ACTION ITEM: Count the lines below that hold the string "uses". Give only that number.

DATA FOR PROCESSING:
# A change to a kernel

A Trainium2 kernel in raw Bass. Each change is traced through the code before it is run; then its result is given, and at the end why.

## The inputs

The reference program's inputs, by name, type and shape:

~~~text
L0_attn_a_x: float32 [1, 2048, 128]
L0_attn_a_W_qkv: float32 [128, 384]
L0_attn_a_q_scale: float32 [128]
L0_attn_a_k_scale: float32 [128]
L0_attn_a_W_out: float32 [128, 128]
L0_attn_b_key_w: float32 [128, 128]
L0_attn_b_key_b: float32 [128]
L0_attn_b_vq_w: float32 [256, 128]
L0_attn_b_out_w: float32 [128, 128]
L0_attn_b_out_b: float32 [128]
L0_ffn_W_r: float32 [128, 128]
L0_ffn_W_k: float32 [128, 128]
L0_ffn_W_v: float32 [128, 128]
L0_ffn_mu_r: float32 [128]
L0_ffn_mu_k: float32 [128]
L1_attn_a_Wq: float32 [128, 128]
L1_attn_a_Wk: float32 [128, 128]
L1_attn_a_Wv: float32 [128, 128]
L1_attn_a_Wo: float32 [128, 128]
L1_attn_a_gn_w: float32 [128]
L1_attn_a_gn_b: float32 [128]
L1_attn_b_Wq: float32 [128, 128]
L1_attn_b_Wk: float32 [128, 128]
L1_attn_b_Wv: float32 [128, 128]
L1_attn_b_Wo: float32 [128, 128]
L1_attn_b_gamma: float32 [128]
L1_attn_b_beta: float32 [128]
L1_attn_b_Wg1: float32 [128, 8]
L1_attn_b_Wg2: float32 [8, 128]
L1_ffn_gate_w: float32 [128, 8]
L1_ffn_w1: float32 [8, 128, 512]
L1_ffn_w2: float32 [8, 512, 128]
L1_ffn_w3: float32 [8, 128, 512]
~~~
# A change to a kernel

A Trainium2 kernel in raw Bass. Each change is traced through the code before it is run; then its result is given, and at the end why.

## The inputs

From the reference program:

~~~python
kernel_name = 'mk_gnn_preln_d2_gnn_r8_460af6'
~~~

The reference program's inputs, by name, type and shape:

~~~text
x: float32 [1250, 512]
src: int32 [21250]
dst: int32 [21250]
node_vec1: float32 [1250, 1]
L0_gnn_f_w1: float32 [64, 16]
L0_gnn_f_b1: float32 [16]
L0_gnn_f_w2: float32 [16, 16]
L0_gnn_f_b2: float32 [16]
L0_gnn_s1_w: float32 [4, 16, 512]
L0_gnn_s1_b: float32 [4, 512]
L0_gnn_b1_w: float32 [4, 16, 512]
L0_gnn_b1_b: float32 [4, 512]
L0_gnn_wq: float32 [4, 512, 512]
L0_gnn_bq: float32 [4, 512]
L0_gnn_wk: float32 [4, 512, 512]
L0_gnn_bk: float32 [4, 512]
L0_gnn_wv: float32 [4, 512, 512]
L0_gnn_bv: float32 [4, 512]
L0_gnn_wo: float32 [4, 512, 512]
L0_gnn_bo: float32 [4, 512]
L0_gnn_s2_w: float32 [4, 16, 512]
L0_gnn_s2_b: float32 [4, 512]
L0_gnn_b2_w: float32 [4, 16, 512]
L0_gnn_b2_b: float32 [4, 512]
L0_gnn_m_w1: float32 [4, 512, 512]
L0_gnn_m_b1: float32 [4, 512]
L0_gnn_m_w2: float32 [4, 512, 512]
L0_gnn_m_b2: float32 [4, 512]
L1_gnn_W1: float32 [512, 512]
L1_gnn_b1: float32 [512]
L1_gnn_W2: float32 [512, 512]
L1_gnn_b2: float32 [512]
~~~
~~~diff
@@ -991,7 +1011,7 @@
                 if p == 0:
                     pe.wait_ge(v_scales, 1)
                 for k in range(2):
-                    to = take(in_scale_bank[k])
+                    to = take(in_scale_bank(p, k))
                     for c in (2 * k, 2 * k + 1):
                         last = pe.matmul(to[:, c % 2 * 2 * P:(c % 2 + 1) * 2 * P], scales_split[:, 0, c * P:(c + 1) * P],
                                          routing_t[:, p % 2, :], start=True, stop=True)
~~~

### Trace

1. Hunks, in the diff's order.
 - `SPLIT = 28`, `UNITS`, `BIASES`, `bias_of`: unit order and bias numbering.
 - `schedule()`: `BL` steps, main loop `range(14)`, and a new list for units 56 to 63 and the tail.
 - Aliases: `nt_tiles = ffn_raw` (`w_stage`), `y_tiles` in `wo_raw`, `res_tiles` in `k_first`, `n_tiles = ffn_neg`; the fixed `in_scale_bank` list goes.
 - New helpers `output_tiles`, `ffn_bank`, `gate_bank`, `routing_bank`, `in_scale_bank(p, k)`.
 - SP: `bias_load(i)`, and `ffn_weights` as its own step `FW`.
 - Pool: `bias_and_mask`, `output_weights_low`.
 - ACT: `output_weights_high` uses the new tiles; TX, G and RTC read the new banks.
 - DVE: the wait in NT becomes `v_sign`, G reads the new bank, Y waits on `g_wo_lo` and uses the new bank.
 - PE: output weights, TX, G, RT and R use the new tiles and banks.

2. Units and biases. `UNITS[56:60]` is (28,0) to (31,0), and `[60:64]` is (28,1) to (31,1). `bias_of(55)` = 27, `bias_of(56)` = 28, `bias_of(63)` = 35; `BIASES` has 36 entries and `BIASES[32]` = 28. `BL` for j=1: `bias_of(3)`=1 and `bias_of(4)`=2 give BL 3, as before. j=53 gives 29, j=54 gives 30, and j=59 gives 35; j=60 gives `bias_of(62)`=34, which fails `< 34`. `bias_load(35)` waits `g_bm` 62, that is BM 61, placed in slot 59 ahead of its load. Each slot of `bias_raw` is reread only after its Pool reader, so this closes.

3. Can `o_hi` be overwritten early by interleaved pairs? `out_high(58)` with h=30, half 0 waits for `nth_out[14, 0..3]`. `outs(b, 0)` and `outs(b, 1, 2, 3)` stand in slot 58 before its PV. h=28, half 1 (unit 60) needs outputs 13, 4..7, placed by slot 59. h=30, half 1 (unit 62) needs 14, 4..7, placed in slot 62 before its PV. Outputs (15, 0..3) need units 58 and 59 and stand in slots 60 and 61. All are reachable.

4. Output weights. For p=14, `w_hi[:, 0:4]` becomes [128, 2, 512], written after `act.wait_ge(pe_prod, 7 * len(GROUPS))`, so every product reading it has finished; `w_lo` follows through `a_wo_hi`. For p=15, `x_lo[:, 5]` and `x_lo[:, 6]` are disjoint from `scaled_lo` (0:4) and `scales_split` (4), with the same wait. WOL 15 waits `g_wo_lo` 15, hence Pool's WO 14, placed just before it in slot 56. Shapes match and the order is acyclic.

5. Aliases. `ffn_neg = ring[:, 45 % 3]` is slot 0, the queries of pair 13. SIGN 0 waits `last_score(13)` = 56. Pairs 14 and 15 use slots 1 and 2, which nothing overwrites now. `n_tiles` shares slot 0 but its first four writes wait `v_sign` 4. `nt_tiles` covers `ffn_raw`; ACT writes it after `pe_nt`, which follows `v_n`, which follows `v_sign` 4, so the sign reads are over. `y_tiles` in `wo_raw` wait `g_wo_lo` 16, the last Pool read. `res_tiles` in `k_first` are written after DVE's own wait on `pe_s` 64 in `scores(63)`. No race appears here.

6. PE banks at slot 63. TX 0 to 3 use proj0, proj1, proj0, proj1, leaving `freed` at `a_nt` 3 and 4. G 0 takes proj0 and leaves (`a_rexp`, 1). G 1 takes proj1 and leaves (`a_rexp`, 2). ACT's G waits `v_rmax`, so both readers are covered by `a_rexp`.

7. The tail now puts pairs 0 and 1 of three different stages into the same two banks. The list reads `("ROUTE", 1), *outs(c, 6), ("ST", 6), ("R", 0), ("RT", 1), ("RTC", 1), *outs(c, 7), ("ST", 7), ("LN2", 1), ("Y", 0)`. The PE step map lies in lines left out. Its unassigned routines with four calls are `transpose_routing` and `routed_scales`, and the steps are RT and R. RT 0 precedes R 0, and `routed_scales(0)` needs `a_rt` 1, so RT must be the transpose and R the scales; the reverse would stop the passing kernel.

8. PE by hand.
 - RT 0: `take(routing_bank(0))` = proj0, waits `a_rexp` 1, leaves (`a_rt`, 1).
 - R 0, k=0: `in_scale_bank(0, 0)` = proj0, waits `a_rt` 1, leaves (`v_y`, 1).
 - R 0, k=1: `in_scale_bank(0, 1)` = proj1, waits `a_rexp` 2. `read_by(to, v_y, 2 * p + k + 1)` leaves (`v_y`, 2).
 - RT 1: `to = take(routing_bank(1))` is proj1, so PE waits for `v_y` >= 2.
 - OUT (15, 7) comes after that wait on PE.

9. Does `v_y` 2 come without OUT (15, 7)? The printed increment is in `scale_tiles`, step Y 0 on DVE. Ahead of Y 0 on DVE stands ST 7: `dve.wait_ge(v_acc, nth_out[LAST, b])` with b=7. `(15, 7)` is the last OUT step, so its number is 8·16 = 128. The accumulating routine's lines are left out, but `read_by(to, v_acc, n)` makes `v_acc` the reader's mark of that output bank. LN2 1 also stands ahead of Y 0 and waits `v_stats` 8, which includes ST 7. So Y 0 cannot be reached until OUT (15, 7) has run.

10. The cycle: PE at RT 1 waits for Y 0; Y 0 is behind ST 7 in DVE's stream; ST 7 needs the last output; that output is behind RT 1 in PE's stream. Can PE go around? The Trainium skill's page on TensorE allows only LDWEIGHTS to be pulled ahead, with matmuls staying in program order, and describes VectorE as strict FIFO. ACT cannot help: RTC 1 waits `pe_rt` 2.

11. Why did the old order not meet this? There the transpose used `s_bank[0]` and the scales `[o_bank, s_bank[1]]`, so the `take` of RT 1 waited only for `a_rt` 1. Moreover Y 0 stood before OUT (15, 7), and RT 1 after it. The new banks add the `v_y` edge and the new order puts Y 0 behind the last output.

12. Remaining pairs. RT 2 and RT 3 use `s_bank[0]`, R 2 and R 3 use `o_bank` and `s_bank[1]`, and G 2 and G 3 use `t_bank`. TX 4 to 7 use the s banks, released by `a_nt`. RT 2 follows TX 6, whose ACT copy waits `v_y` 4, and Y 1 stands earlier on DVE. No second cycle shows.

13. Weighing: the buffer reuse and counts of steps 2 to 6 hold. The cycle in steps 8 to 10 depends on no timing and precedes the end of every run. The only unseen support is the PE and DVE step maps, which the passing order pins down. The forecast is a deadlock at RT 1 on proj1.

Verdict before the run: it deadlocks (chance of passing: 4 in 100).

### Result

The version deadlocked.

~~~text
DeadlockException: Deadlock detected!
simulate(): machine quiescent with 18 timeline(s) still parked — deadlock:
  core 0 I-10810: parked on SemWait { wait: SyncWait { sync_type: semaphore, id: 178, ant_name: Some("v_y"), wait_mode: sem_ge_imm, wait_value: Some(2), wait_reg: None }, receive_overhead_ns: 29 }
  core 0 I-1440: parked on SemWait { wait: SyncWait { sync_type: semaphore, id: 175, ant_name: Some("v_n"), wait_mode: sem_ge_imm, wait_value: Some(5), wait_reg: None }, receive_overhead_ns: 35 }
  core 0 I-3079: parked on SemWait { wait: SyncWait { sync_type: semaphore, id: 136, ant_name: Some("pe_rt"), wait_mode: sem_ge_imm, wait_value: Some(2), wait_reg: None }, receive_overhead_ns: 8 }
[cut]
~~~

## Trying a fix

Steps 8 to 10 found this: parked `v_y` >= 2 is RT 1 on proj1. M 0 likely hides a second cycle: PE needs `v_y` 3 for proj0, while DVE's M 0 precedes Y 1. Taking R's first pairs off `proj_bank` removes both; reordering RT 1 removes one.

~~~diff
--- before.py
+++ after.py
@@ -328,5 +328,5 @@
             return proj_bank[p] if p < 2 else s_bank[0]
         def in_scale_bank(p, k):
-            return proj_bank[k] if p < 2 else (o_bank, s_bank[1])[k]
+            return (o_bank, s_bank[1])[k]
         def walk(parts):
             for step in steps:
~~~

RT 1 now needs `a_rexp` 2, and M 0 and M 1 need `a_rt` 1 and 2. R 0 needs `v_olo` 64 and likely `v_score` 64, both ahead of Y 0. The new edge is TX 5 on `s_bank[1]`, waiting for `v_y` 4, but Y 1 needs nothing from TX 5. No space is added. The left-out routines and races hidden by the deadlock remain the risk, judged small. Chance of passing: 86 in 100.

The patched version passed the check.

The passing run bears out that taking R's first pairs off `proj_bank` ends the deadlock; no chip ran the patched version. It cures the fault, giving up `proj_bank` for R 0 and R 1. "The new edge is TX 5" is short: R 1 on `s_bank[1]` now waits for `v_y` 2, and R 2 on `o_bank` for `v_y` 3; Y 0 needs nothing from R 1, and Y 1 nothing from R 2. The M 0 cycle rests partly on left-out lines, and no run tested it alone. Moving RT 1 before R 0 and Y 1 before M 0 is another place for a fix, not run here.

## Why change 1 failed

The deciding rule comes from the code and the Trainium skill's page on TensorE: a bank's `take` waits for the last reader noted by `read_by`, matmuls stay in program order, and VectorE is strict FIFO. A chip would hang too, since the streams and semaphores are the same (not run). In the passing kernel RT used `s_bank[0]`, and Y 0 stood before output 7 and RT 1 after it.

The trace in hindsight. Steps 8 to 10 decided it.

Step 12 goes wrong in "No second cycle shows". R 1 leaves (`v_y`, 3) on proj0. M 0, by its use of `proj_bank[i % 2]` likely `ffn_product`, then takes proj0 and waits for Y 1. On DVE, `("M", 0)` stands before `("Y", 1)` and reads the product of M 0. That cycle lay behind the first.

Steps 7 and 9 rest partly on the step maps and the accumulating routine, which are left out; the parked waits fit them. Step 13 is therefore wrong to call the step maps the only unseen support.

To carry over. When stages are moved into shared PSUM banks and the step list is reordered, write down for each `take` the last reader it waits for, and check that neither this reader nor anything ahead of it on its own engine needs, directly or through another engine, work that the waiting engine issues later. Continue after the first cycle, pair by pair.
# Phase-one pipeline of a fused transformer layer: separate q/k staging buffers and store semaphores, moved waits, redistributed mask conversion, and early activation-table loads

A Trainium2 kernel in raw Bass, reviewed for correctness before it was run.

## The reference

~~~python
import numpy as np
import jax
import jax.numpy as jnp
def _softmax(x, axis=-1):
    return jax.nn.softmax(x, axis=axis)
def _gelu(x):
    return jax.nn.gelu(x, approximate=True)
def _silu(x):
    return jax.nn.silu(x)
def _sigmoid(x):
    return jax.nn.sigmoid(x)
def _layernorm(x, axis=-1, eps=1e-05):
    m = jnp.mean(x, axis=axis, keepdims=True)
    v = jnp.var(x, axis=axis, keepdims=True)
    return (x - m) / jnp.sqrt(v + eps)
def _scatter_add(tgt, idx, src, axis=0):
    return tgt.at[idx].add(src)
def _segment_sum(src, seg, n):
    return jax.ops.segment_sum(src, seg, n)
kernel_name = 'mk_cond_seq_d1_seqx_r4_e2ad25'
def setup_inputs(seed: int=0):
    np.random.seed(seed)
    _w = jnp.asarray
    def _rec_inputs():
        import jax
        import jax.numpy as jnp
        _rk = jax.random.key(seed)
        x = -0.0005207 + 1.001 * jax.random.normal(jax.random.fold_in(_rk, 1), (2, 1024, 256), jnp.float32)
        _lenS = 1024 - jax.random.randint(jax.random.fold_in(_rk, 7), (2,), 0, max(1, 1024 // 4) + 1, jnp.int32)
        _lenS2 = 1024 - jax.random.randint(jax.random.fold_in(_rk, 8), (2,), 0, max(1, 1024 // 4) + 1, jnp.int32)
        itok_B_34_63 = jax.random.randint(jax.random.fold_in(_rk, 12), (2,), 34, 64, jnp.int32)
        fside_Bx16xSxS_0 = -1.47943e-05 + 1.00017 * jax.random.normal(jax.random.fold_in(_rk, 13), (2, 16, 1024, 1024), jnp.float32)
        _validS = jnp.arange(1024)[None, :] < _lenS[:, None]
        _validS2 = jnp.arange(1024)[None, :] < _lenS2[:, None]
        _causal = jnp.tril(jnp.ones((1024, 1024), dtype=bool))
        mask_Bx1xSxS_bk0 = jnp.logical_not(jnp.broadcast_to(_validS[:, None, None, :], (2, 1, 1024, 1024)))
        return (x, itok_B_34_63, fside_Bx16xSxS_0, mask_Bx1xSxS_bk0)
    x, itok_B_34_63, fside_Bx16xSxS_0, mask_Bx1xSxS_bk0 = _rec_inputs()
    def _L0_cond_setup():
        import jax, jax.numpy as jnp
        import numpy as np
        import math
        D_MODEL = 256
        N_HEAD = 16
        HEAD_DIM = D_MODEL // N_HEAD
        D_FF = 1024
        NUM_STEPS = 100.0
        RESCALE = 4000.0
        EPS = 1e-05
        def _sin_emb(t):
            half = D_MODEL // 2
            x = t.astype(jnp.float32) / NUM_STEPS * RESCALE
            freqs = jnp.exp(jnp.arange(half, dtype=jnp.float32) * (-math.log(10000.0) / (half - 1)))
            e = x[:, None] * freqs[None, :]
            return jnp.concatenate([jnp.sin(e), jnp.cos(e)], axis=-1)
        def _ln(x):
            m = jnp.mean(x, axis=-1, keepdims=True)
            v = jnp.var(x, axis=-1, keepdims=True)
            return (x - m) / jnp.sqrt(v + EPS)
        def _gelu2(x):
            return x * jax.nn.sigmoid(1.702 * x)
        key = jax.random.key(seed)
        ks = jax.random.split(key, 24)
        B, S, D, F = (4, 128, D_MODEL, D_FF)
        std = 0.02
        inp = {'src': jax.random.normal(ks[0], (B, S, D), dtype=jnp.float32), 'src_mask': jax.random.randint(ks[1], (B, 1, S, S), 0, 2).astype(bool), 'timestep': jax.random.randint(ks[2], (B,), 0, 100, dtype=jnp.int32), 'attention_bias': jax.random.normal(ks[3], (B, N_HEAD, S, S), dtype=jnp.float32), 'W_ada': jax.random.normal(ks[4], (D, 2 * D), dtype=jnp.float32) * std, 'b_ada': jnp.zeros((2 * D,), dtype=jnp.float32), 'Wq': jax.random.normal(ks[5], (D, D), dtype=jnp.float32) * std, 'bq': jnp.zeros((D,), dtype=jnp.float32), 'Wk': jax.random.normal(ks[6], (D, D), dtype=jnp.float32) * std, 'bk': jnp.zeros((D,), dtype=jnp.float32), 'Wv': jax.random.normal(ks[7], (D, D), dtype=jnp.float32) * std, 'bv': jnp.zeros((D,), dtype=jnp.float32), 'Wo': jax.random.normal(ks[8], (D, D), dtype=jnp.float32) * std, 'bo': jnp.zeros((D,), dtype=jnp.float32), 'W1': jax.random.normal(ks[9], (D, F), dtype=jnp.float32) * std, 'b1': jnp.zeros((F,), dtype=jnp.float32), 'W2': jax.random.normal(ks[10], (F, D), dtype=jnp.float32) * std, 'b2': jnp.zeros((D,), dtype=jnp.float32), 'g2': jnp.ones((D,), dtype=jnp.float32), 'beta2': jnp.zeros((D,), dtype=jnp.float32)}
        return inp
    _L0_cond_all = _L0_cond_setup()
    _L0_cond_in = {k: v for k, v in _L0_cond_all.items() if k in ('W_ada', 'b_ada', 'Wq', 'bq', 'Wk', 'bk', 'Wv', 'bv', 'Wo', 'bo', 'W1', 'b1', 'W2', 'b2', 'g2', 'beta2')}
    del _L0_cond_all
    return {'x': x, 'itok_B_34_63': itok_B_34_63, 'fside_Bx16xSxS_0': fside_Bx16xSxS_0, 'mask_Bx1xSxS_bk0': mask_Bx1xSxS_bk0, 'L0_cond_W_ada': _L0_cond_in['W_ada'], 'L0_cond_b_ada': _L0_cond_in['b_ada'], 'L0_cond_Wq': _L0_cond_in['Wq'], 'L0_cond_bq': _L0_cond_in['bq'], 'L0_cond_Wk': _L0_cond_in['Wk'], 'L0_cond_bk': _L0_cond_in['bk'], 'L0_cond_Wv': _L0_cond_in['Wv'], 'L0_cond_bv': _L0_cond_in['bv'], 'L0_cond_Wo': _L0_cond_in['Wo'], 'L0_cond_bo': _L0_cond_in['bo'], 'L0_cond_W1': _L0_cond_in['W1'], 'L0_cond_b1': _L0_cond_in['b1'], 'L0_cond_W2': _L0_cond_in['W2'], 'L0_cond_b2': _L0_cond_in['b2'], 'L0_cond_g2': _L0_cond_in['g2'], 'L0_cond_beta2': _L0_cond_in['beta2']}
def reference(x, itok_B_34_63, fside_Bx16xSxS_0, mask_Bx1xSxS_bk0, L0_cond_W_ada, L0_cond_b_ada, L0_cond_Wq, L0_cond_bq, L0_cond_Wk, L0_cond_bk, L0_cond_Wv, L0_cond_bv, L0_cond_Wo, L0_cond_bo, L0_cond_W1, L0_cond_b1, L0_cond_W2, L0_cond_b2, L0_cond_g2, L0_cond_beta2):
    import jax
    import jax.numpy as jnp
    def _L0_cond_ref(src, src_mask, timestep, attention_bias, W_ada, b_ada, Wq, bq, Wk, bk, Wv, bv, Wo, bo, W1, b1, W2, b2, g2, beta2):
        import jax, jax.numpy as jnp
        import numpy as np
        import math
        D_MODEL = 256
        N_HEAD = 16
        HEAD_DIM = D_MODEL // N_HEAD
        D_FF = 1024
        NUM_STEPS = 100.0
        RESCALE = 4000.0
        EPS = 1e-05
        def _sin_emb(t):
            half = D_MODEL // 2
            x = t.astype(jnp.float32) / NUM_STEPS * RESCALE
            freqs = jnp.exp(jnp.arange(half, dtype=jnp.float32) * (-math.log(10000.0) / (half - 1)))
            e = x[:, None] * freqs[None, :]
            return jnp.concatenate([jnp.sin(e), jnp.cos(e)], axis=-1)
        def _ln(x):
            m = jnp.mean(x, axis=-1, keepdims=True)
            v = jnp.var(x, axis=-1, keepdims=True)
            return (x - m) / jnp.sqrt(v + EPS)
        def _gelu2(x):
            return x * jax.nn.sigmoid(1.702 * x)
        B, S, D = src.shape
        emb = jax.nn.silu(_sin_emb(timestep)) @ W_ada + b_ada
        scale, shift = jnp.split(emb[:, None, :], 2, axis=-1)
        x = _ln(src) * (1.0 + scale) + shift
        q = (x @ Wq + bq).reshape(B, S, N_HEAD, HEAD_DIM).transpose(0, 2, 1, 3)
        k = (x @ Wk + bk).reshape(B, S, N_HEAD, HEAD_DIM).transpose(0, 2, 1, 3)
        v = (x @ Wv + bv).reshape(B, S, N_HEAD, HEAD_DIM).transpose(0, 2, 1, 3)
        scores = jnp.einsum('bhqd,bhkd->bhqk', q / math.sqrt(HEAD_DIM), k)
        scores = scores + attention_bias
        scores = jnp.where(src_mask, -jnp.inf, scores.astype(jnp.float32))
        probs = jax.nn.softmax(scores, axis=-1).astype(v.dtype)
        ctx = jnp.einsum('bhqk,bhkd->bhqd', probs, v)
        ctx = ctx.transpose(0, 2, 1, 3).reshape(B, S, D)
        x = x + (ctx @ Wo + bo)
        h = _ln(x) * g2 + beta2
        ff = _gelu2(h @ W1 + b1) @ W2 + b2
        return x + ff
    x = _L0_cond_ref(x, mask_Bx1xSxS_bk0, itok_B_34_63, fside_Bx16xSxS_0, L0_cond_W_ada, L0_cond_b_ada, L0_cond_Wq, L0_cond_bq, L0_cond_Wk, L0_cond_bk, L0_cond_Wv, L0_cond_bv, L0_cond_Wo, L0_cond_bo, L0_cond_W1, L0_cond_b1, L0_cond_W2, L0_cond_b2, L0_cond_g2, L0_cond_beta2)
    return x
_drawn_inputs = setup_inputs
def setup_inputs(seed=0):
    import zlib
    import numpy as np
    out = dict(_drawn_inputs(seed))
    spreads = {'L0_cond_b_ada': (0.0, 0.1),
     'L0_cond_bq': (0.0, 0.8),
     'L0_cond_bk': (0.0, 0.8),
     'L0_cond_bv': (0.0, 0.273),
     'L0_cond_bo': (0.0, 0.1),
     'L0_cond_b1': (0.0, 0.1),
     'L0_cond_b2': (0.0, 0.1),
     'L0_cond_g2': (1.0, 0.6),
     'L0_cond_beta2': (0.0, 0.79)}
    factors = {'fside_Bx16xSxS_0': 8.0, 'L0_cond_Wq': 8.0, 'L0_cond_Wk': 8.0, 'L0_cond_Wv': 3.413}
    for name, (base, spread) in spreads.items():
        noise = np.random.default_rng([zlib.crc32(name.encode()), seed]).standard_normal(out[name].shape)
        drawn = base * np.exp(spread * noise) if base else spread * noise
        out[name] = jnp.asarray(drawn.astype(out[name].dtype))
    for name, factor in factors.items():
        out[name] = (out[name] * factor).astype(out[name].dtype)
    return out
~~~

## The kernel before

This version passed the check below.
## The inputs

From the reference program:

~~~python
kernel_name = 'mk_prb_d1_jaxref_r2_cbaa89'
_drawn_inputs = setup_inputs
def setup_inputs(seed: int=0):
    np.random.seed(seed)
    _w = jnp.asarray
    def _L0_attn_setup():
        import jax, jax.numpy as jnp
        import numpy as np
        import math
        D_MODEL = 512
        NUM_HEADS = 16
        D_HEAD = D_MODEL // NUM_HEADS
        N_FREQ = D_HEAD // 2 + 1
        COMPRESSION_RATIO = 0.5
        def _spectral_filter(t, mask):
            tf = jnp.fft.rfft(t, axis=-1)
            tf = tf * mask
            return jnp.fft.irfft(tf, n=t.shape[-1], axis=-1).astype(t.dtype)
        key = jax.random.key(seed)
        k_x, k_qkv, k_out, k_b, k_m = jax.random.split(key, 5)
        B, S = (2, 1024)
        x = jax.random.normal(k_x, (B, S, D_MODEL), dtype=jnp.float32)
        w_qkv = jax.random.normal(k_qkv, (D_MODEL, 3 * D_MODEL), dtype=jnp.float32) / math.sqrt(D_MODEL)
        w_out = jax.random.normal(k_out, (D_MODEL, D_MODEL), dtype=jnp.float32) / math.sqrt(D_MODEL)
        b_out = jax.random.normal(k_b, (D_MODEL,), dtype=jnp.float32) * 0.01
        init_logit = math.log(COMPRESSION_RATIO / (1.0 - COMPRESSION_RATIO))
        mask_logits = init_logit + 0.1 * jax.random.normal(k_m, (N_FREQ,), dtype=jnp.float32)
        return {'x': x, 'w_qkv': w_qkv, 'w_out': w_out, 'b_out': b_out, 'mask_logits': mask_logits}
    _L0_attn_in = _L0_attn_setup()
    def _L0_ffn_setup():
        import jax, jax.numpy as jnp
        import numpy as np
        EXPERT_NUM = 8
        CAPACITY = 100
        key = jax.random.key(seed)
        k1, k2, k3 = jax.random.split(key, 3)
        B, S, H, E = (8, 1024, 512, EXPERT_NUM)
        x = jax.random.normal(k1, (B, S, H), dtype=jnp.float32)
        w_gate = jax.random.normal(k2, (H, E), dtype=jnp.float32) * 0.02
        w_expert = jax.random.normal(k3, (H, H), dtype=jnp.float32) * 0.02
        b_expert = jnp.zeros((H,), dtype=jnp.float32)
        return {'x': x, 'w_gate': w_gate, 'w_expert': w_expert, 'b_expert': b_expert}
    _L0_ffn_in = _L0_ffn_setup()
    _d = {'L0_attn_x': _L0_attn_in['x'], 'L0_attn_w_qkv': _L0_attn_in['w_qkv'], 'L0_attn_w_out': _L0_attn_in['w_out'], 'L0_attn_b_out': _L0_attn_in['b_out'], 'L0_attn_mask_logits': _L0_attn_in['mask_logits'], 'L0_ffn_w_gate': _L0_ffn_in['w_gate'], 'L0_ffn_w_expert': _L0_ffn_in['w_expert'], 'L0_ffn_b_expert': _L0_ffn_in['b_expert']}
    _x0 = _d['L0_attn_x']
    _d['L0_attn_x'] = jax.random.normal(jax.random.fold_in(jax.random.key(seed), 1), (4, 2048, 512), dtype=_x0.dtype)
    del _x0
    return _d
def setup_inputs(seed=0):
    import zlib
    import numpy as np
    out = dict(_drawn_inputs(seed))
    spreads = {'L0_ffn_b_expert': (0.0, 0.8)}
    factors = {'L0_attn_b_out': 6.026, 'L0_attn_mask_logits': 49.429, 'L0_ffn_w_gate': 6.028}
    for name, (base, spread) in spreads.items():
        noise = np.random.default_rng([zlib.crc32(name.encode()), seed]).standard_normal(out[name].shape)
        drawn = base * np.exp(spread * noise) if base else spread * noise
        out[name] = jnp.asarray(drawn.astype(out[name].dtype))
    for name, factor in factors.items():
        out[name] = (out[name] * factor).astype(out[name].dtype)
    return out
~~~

THE ANSWER: 2